#### [Task]
Even if a line seems odd, print it as it is, and include every record.

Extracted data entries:
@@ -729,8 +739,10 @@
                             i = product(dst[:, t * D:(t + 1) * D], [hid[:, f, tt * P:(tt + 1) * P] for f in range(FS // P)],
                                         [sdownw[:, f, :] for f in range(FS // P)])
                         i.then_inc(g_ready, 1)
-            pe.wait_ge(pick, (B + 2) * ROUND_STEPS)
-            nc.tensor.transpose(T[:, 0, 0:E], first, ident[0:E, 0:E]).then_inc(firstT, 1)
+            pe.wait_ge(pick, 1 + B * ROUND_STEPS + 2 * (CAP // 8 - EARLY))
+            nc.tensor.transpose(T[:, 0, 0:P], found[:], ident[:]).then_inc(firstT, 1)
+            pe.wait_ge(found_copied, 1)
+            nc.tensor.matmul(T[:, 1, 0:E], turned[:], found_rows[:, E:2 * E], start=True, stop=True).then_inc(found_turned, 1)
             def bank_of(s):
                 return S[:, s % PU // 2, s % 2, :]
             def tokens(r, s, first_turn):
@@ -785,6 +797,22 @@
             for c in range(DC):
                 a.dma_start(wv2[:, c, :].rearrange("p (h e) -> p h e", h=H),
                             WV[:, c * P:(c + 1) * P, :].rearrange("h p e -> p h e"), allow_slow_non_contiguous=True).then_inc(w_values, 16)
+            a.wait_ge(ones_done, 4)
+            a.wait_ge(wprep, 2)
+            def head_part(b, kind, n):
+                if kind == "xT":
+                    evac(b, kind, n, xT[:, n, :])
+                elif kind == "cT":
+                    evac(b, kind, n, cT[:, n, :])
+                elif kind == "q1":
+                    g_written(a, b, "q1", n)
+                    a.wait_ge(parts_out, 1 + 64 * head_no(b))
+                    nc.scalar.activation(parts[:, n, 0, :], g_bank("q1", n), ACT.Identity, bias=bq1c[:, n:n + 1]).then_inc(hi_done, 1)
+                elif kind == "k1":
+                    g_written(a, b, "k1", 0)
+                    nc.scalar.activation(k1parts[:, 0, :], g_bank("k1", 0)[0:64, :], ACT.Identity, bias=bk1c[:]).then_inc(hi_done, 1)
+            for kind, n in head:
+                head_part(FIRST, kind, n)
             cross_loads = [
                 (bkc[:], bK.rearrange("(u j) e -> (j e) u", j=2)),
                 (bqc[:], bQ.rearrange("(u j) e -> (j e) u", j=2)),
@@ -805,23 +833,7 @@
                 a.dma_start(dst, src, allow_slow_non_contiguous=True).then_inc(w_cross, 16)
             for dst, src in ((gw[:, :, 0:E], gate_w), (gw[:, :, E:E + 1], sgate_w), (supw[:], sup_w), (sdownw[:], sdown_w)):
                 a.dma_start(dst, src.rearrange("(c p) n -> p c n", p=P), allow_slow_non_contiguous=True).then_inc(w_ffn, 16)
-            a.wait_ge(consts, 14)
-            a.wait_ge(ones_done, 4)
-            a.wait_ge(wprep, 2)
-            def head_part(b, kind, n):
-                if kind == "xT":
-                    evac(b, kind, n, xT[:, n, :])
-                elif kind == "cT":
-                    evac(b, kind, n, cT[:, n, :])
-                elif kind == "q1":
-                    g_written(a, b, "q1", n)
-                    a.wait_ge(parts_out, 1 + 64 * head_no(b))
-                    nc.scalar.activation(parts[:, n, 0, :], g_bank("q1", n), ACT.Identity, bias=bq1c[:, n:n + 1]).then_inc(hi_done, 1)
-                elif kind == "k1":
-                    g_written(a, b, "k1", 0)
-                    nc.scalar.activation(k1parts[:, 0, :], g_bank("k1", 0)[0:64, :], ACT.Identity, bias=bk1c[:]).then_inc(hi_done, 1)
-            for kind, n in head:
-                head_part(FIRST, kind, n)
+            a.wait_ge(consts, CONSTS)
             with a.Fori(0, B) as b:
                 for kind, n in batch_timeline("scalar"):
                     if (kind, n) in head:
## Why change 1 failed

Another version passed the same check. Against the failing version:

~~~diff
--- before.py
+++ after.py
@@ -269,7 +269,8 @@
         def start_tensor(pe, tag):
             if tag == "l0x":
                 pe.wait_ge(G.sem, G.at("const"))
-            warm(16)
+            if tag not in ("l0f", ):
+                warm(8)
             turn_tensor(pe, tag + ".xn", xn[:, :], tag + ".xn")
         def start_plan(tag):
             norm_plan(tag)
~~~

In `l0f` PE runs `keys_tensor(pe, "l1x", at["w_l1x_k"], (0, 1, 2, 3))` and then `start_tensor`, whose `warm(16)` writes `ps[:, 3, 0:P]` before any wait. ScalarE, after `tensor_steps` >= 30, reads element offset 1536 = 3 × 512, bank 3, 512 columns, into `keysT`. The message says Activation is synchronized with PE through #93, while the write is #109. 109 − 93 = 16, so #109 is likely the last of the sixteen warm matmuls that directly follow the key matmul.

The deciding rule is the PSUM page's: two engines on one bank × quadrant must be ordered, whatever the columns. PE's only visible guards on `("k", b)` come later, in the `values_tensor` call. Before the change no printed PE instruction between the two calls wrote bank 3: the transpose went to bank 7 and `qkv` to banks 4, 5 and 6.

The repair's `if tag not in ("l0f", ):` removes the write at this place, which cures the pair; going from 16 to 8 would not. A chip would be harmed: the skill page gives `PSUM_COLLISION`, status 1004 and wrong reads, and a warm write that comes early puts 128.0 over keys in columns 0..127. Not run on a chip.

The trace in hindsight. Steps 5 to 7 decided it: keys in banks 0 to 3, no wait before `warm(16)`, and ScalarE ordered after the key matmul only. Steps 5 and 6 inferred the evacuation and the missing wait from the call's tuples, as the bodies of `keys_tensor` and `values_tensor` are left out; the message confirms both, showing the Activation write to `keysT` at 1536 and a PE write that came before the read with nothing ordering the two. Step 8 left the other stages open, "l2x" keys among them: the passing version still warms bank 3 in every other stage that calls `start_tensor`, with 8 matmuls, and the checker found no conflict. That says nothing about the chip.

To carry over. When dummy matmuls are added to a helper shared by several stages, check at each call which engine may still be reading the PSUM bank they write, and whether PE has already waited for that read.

#### [Answer box]
@@ -729,8 +739,10 @@
                             i = product(dst[:, t * D:(t + 1) * D], [hid[:, f, tt * P:(tt + 1) * P] for f in range(FS // P)],
                                         [sdownw[:, f, :] for f in range(FS // P)])
                         i.then_inc(g_ready, 1)
-            pe.wait_ge(pick, (B + 2) * ROUND_STEPS)
-            nc.tensor.transpose(T[:, 0, 0:E], first, ident[0:E, 0:E]).then_inc(firstT, 1)
+            pe.wait_ge(pick, 1 + B * ROUND_STEPS + 2 * (CAP // 8 - EARLY))
+            nc.tensor.transpose(T[:, 0, 0:P], found[:], ident[:]).then_inc(firstT, 1)
+            pe.wait_ge(found_copied, 1)
+            nc.tensor.matmul(T[:, 1, 0:E], turned[:], found_rows[:, E:2 * E], start=True, stop=True).then_inc(found_turned, 1)
             def bank_of(s):
                 return S[:, s % PU // 2, s % 2, :]
             def tokens(r, s, first_turn):
@@ -785,6 +797,22 @@
             for c in range(DC):
                 a.dma_start(wv2[:, c, :].rearrange("p (h e) -> p h e", h=H),
                             WV[:, c * P:(c + 1) * P, :].rearrange("h p e -> p h e"), allow_slow_non_contiguous=True).then_inc(w_values, 16)
+            a.wait_ge(ones_done, 4)
+            a.wait_ge(wprep, 2)
+            def head_part(b, kind, n):
+                if kind == "xT":
+                    evac(b, kind, n, xT[:, n, :])
+                elif kind == "cT":
+                    evac(b, kind, n, cT[:, n, :])
+                elif kind == "q1":
+                    g_written(a, b, "q1", n)
+                    a.wait_ge(parts_out, 1 + 64 * head_no(b))
+                    nc.scalar.activation(parts[:, n, 0, :], g_bank("q1", n), ACT.Identity, bias=bq1c[:, n:n + 1]).then_inc(hi_done, 1)
+                elif kind == "k1":
+                    g_written(a, b, "k1", 0)
+                    nc.scalar.activation(k1parts[:, 0, :], g_bank("k1", 0)[0:64, :], ACT.Identity, bias=bk1c[:]).then_inc(hi_done, 1)
+            for kind, n in head:
+                head_part(FIRST, kind, n)
             cross_loads = [
                 (bkc[:], bK.rearrange("(u j) e -> (j e) u", j=2)),
                 (bqc[:], bQ.rearrange("(u j) e -> (j e) u", j=2)),
@@ -805,23 +833,7 @@
                 a.dma_start(dst, src, allow_slow_non_contiguous=True).then_inc(w_cross, 16)
             for dst, src in ((gw[:, :, 0:E], gate_w), (gw[:, :, E:E + 1], sgate_w), (supw[:], sup_w), (sdownw[:], sdown_w)):
                 a.dma_start(dst, src.rearrange("(c p) n -> p c n", p=P), allow_slow_non_contiguous=True).then_inc(w_ffn, 16)
-            a.wait_ge(consts, 14)
-            a.wait_ge(ones_done, 4)
-            a.wait_ge(wprep, 2)
-            def head_part(b, kind, n):
-                if kind == "xT":
-                    evac(b, kind, n, xT[:, n, :])
-                elif kind == "cT":
-                    evac(b, kind, n, cT[:, n, :])
-                elif kind == "q1":
-                    g_written(a, b, "q1", n)
-                    a.wait_ge(parts_out, 1 + 64 * head_no(b))
-                    nc.scalar.activation(parts[:, n, 0, :], g_bank("q1", n), ACT.Identity, bias=bq1c[:, n:n + 1]).then_inc(hi_done, 1)
-                elif kind == "k1":
-                    g_written(a, b, "k1", 0)
-                    nc.scalar.activation(k1parts[:, 0, :], g_bank("k1", 0)[0:64, :], ACT.Identity, bias=bk1c[:]).then_inc(hi_done, 1)
-            for kind, n in head:
-                head_part(FIRST, kind, n)
+            a.wait_ge(consts, CONSTS)
             with a.Fori(0, B) as b:
                 for kind, n in batch_timeline("scalar"):
                     if (kind, n) in head:
## Why change 1 failed

Another version passed the same check. Against the failing version:

~~~diff
--- before.py
+++ after.py
@@ -269,7 +269,8 @@
         def start_tensor(pe, tag):
             if tag == "l0x":
                 pe.wait_ge(G.sem, G.at("const"))
-            warm(16)
+            if tag not in ("l0f", ):
+                warm(8)
             turn_tensor(pe, tag + ".xn", xn[:, :], tag + ".xn")
         def start_plan(tag):
             norm_plan(tag)
~~~

In `l0f` PE runs `keys_tensor(pe, "l1x", at["w_l1x_k"], (0, 1, 2, 3))` and then `start_tensor`, whose `warm(16)` writes `ps[:, 3, 0:P]` before any wait. ScalarE, after `tensor_steps` >= 30, reads element offset 1536 = 3 × 512, bank 3, 512 columns, into `keysT`. The message says Activation is synchronized with PE through #93, while the write is #109. 109 − 93 = 16, so #109 is likely the last of the sixteen warm matmuls that directly follow the key matmul.

The deciding rule is the PSUM page's: two engines on one bank × quadrant must be ordered, whatever the columns. PE's only visible guards on `("k", b)` come later, in the `values_tensor` call. Before the change no printed PE instruction between the two calls wrote bank 3: the transpose went to bank 7 and `qkv` to banks 4, 5 and 6.

The repair's `if tag not in ("l0f", ):` removes the write at this place, which cures the pair; going from 16 to 8 would not. A chip would be harmed: the skill page gives `PSUM_COLLISION`, status 1004 and wrong reads, and a warm write that comes early puts 128.0 over keys in columns 0..127. Not run on a chip.

The trace in hindsight. Steps 5 to 7 decided it: keys in banks 0 to 3, no wait before `warm(16)`, and ScalarE ordered after the key matmul only. Steps 5 and 6 inferred the evacuation and the missing wait from the call's tuples, as the bodies of `keys_tensor` and `values_tensor` are left out; the message confirms both, showing the Activation write to `keysT` at 1536 and a PE write that came before the read with nothing ordering the two. Step 8 left the other stages open, "l2x" keys among them: the passing version still warms bank 3 in every other stage that calls `start_tensor`, with 8 matmuls, and the checker found no conflict. That says nothing about the chip.

To carry over. When dummy matmuls are added to a helper shared by several stages, check at each call which engine may still be reading the PSUM bank they write, and whether PE has already waited for that read.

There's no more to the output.